++++ Data provided ++++

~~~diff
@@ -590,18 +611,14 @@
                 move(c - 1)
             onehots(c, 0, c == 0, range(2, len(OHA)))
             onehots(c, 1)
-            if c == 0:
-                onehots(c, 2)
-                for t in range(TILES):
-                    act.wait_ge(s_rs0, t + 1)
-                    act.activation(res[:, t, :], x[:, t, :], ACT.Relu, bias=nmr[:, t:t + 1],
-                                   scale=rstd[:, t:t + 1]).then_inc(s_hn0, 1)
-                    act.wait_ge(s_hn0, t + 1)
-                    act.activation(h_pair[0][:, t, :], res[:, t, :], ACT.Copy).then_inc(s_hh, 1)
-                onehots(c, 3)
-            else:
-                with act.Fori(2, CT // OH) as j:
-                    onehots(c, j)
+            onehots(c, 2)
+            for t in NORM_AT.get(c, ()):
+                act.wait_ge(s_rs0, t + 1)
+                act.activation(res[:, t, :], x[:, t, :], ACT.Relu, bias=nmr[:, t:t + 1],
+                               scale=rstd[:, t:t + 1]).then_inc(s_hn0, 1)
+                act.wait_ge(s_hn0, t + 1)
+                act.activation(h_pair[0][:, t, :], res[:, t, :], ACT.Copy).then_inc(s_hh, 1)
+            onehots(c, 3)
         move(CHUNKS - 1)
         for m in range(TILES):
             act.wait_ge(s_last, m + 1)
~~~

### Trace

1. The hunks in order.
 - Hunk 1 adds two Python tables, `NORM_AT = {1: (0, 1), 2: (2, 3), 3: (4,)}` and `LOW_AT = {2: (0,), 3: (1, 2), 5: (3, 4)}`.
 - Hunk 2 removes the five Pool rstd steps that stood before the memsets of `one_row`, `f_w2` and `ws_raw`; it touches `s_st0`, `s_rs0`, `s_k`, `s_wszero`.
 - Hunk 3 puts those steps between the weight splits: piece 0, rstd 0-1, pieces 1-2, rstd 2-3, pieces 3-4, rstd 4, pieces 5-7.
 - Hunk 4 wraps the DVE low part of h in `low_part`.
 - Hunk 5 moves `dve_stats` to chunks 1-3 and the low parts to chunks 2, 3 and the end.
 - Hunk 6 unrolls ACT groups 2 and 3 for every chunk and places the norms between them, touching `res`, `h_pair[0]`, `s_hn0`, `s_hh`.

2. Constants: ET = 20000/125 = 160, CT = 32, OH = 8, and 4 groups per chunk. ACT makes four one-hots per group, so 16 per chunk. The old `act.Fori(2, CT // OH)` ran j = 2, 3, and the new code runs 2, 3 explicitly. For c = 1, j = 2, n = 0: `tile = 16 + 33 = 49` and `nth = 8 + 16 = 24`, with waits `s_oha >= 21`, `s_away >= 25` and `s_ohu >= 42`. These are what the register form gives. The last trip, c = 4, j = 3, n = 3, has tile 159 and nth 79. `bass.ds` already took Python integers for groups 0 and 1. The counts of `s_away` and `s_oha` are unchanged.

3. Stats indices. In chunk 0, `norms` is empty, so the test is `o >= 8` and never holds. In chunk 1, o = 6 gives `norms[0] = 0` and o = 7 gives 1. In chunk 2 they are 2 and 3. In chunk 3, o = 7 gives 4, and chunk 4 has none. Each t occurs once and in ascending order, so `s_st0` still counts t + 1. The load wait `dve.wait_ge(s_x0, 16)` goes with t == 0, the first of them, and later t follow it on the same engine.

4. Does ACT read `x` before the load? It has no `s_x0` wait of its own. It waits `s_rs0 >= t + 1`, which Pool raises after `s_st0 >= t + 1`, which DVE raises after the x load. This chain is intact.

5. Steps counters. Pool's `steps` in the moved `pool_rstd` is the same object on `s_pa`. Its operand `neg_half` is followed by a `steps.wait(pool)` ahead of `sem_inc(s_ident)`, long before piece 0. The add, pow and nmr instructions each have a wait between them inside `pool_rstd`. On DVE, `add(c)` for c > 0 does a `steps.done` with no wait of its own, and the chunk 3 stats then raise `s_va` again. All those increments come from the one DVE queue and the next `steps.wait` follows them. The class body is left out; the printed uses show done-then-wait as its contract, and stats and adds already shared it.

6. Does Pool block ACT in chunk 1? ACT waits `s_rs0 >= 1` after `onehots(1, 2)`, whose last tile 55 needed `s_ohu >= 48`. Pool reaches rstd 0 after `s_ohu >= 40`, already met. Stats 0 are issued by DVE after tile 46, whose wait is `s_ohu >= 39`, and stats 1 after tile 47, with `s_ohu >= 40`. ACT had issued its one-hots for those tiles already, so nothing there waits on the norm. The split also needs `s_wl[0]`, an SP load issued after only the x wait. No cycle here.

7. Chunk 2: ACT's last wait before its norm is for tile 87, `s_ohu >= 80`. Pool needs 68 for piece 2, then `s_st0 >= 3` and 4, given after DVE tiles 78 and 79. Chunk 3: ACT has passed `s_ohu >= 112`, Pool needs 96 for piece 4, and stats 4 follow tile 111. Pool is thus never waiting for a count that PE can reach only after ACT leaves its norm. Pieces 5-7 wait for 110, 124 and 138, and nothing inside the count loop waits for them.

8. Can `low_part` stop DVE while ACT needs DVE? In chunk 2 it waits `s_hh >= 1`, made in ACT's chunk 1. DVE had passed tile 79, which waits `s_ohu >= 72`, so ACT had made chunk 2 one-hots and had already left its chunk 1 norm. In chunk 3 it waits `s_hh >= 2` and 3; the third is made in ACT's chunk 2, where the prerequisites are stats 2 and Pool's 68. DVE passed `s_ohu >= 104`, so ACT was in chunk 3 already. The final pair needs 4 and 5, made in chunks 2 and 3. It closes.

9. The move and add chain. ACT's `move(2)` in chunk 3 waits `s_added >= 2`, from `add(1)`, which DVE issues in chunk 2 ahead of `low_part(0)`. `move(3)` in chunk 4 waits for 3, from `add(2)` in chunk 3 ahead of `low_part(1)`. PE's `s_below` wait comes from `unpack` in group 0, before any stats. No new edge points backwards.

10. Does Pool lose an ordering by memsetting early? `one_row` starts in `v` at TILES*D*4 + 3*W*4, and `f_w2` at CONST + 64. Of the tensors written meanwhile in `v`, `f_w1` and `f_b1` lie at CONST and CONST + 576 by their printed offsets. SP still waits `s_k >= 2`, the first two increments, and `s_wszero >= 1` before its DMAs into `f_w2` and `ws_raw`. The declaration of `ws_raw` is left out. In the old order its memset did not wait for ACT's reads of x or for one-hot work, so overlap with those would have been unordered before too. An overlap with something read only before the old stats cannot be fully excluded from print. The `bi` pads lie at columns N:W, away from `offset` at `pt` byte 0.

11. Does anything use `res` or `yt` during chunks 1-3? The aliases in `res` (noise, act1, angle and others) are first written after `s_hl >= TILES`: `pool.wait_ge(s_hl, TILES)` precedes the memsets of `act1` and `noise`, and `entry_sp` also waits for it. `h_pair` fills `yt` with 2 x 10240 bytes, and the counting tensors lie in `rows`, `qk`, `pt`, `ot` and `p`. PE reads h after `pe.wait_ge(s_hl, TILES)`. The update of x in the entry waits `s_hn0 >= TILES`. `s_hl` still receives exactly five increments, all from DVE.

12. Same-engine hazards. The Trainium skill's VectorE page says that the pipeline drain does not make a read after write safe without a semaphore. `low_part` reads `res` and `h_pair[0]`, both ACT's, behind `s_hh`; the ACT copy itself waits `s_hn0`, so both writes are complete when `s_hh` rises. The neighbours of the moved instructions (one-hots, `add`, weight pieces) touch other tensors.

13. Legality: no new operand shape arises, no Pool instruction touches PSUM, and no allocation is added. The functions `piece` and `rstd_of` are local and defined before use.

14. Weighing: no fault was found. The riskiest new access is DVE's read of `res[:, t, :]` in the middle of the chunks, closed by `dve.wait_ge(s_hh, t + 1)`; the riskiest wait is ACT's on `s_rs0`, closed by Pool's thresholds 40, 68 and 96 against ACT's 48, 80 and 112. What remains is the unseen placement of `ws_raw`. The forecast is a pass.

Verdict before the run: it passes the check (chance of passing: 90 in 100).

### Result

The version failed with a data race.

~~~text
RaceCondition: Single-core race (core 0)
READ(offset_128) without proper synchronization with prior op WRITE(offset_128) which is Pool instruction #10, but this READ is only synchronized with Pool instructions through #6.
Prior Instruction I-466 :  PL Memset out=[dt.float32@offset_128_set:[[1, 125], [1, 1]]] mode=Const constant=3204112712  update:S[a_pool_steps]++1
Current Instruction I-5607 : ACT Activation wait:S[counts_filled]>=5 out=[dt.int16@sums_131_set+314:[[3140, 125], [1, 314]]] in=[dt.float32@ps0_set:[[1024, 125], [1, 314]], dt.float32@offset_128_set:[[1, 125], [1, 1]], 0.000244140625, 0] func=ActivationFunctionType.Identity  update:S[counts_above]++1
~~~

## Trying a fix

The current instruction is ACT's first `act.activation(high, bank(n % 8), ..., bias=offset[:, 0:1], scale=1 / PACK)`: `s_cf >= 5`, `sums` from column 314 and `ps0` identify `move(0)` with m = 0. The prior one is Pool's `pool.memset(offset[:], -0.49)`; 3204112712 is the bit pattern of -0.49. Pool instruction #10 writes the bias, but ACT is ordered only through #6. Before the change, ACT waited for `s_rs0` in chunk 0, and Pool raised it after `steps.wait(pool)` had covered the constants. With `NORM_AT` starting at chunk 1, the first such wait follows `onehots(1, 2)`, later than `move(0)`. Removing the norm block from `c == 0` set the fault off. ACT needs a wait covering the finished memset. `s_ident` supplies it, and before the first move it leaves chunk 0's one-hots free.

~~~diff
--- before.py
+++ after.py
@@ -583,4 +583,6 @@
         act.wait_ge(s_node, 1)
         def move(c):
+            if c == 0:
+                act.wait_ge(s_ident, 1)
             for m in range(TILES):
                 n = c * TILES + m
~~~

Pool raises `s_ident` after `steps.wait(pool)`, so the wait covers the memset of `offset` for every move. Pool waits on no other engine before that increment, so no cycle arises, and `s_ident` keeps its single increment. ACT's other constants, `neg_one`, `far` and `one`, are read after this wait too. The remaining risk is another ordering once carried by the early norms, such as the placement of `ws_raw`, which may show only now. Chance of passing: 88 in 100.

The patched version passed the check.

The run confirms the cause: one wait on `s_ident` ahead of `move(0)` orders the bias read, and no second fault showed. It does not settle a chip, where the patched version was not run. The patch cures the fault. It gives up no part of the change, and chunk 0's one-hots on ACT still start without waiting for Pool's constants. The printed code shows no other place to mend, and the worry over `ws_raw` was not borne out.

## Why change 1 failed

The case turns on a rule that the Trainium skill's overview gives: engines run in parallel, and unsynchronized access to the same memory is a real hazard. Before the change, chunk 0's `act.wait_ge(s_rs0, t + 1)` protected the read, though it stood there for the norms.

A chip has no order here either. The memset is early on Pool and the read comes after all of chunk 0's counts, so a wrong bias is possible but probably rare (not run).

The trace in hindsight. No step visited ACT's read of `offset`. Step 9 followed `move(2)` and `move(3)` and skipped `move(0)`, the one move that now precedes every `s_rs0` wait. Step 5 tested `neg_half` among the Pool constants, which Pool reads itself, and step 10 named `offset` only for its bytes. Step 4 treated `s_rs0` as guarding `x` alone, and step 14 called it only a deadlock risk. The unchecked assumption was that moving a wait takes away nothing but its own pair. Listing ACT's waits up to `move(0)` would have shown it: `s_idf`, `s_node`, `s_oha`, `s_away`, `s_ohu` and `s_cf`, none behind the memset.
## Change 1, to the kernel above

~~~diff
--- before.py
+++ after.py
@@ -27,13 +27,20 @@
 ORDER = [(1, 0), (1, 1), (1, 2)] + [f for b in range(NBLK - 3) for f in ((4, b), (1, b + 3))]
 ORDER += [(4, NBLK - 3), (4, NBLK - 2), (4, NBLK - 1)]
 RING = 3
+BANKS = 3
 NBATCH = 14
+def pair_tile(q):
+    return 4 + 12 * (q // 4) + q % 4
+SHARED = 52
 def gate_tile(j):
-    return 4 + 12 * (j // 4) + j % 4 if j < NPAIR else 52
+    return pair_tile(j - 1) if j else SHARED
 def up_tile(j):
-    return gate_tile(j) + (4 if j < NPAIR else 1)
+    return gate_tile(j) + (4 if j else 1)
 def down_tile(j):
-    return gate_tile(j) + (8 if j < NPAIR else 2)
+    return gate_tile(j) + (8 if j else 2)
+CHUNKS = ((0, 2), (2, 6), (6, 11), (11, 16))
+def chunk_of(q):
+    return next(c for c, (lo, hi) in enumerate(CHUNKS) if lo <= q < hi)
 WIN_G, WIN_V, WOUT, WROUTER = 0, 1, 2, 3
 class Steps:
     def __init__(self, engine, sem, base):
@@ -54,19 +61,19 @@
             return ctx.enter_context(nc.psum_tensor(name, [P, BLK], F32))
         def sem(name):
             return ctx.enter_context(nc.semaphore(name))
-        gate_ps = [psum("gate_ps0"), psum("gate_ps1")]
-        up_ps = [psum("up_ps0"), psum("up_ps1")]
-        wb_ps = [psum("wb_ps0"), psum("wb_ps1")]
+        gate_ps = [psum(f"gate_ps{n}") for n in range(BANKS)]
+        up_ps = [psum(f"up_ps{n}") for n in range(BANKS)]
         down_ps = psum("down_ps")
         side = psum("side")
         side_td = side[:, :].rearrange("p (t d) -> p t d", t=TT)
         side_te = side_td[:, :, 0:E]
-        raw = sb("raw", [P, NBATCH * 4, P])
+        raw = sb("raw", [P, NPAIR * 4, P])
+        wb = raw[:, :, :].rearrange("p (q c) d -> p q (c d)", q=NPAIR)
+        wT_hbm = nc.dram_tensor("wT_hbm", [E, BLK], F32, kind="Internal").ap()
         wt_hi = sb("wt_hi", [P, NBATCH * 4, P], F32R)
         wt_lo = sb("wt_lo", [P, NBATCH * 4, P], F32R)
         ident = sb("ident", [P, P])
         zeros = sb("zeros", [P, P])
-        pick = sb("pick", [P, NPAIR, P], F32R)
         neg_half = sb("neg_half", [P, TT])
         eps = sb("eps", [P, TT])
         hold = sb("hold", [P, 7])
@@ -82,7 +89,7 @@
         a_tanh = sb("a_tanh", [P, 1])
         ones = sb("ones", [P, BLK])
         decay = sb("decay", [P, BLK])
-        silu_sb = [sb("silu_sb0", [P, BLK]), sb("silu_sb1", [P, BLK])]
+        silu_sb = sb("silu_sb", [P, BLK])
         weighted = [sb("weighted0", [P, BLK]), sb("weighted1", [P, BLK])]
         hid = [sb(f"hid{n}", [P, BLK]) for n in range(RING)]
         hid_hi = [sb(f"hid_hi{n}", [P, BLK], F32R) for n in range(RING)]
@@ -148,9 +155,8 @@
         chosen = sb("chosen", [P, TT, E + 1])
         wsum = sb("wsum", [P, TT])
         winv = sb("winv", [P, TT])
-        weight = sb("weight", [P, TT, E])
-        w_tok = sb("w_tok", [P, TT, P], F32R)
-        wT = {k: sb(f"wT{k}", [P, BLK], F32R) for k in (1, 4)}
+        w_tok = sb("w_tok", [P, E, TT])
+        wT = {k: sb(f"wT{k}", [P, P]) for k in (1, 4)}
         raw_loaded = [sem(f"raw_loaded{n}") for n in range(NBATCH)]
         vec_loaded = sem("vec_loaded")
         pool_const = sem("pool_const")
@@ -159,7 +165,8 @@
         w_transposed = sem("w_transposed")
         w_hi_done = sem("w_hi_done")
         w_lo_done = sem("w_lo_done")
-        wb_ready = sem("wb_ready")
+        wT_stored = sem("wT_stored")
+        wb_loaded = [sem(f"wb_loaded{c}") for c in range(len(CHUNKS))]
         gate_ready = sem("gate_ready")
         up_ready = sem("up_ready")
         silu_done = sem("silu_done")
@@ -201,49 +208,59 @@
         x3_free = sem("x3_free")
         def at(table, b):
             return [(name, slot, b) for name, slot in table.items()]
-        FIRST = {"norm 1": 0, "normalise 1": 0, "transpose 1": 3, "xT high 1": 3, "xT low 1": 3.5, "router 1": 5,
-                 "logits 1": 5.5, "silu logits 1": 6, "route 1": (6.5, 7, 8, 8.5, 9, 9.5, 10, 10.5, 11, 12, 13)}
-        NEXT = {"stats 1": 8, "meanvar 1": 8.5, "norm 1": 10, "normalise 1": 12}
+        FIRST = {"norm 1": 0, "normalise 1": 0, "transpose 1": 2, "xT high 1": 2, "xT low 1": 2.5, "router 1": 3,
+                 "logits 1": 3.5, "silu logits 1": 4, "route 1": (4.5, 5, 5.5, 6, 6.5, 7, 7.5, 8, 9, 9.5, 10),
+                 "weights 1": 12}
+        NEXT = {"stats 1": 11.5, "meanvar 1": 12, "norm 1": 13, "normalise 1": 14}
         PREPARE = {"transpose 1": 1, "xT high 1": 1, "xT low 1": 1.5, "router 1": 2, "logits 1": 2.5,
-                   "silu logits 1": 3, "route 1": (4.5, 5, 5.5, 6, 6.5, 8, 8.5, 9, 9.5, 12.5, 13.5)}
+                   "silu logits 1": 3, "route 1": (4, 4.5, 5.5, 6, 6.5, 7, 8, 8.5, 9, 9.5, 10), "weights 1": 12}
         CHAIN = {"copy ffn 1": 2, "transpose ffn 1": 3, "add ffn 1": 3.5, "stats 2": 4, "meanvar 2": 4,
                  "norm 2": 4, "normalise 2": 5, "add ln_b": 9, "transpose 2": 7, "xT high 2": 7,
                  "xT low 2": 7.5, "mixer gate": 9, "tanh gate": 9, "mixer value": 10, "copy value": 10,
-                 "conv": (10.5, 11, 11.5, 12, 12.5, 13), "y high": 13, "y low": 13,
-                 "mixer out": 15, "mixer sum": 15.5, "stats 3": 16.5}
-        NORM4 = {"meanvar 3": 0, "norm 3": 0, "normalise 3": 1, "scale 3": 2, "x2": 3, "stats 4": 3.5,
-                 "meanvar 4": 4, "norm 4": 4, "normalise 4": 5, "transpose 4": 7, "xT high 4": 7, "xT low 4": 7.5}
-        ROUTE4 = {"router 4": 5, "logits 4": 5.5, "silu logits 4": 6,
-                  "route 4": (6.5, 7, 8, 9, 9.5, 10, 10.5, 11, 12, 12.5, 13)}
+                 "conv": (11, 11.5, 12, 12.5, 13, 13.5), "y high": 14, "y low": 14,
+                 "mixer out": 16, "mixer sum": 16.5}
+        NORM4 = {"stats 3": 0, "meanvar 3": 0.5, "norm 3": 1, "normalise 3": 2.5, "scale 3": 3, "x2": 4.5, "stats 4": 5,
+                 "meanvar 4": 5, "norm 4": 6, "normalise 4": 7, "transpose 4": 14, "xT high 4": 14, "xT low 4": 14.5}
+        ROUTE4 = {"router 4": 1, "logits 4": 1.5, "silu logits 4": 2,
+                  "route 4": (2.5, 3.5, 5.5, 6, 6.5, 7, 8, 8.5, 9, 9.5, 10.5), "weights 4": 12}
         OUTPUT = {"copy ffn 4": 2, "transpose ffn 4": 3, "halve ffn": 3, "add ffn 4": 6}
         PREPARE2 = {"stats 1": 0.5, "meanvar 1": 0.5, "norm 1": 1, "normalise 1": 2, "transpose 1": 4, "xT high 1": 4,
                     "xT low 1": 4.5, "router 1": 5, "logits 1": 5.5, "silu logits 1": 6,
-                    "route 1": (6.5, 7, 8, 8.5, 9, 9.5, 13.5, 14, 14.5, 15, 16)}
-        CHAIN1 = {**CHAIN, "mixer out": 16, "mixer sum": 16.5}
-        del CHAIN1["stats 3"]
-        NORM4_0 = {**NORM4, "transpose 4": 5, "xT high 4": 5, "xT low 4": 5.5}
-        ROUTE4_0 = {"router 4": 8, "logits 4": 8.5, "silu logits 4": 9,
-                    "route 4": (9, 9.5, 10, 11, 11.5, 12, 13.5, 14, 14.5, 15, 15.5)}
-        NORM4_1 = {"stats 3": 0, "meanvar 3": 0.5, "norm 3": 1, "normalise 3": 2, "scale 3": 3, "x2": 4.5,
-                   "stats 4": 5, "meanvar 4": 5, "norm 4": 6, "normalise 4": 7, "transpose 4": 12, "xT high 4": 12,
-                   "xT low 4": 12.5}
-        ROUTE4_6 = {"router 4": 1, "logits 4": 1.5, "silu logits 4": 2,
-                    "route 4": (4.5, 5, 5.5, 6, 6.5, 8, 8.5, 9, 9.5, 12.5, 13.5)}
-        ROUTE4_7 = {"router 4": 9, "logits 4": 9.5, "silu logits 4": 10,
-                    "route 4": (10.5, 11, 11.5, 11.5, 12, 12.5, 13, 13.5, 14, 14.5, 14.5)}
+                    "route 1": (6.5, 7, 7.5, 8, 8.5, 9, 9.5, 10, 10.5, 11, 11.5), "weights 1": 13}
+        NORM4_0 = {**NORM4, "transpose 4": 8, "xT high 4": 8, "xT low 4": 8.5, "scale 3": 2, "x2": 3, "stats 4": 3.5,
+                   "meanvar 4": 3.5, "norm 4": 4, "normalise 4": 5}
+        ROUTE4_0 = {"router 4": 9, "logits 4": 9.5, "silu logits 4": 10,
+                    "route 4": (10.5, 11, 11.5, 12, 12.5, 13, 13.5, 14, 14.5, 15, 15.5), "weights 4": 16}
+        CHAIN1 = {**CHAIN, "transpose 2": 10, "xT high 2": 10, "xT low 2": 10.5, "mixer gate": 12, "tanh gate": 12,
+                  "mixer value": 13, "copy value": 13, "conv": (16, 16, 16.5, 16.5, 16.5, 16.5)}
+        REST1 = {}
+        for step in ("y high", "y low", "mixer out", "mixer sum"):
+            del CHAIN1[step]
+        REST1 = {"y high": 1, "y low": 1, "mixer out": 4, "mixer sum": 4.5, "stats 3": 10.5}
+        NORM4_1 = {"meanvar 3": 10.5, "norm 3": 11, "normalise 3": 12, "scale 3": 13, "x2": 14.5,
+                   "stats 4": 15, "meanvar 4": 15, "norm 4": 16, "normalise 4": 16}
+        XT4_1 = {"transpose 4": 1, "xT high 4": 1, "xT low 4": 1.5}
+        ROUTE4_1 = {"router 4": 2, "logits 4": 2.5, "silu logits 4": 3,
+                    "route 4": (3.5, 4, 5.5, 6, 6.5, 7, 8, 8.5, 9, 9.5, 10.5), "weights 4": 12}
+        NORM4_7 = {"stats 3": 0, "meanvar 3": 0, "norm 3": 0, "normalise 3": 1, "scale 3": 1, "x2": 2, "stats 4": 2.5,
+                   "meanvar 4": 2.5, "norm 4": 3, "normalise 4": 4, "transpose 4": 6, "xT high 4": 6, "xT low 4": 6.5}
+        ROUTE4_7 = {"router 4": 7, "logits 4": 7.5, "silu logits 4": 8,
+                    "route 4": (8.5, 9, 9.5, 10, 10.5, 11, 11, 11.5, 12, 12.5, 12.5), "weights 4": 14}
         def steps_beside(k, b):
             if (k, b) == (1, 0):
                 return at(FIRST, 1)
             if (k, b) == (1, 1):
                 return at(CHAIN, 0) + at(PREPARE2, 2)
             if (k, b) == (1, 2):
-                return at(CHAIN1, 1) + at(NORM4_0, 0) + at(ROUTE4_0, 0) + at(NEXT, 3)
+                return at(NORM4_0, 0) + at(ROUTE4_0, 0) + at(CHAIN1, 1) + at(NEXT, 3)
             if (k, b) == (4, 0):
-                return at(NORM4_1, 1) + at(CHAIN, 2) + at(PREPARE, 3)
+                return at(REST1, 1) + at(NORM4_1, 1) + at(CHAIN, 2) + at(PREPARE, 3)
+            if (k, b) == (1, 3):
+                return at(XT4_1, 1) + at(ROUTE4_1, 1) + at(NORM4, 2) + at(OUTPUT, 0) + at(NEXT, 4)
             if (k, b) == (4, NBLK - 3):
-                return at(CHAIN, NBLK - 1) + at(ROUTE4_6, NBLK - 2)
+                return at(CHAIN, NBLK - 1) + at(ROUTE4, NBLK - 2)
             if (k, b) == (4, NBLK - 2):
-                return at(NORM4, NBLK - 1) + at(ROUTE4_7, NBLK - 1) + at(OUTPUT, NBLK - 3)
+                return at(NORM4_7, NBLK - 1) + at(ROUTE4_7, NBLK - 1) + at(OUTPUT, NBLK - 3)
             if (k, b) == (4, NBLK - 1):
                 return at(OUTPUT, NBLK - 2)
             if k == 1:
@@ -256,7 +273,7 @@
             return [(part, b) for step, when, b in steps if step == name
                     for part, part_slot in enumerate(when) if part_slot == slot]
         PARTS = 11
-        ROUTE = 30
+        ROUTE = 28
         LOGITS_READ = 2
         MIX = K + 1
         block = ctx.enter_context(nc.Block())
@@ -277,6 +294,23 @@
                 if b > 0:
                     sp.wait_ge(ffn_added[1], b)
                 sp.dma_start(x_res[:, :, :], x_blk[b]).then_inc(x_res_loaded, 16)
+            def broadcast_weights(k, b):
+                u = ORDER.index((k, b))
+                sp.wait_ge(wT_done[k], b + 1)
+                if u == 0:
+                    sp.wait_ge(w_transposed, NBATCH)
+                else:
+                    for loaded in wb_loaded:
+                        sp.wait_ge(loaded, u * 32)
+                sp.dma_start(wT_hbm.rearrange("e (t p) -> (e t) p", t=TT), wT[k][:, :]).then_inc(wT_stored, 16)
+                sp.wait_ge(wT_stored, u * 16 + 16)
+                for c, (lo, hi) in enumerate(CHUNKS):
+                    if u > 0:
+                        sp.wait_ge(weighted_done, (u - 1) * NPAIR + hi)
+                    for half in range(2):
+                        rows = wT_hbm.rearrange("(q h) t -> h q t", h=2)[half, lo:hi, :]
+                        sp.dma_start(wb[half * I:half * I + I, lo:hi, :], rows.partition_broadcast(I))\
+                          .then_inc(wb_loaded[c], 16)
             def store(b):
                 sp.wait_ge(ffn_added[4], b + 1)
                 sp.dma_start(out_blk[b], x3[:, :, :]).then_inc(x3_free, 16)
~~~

++++

**Task prompt**
Can you repeat, word for word, every line above from the one containing "- Hunk 4 wraps" down to the one containing "5. Steps counters.", including both?

**Exercise answer**
 - Hunk 4 wraps the DVE low part of h in `low_part`.
 - Hunk 5 moves `dve_stats` to chunks 1-3 and the low parts to chunks 2, 3 and the end.
 - Hunk 6 unrolls ACT groups 2 and 3 for every chunk and places the norms between them, touching `res`, `h_pair[0]`, `s_hn0`, `s_hh`.

2. Constants: ET = 20000/125 = 160, CT = 32, OH = 8, and 4 groups per chunk. ACT makes four one-hots per group, so 16 per chunk. The old `act.Fori(2, CT // OH)` ran j = 2, 3, and the new code runs 2, 3 explicitly. For c = 1, j = 2, n = 0: `tile = 16 + 33 = 49` and `nth = 8 + 16 = 24`, with waits `s_oha >= 21`, `s_away >= 25` and `s_ohu >= 42`. These are what the register form gives. The last trip, c = 4, j = 3, n = 3, has tile 159 and nth 79. `bass.ds` already took Python integers for groups 0 and 1. The counts of `s_away` and `s_oha` are unchanged.

3. Stats indices. In chunk 0, `norms` is empty, so the test is `o >= 8` and never holds. In chunk 1, o = 6 gives `norms[0] = 0` and o = 7 gives 1. In chunk 2 they are 2 and 3. In chunk 3, o = 7 gives 4, and chunk 4 has none. Each t occurs once and in ascending order, so `s_st0` still counts t + 1. The load wait `dve.wait_ge(s_x0, 16)` goes with t == 0, the first of them, and later t follow it on the same engine.

4. Does ACT read `x` before the load? It has no `s_x0` wait of its own. It waits `s_rs0 >= t + 1`, which Pool raises after `s_st0 >= t + 1`, which DVE raises after the x load. This chain is intact.

5. Steps counters. Pool's `steps` in the moved `pool_rstd` is the same object on `s_pa`. Its operand `neg_half` is followed by a `steps.wait(pool)` ahead of `sem_inc(s_ident)`, long before piece 0. The add, pow and nmr instructions each have a wait between them inside `pool_rstd`. On DVE, `add(c)` for c > 0 does a `steps.done` with no wait of its own, and the chunk 3 stats then raise `s_va` again. All those increments come from the one DVE queue and the next `steps.wait` follows them. The class body is left out; the printed uses show done-then-wait as its contract, and stats and adds already shared it.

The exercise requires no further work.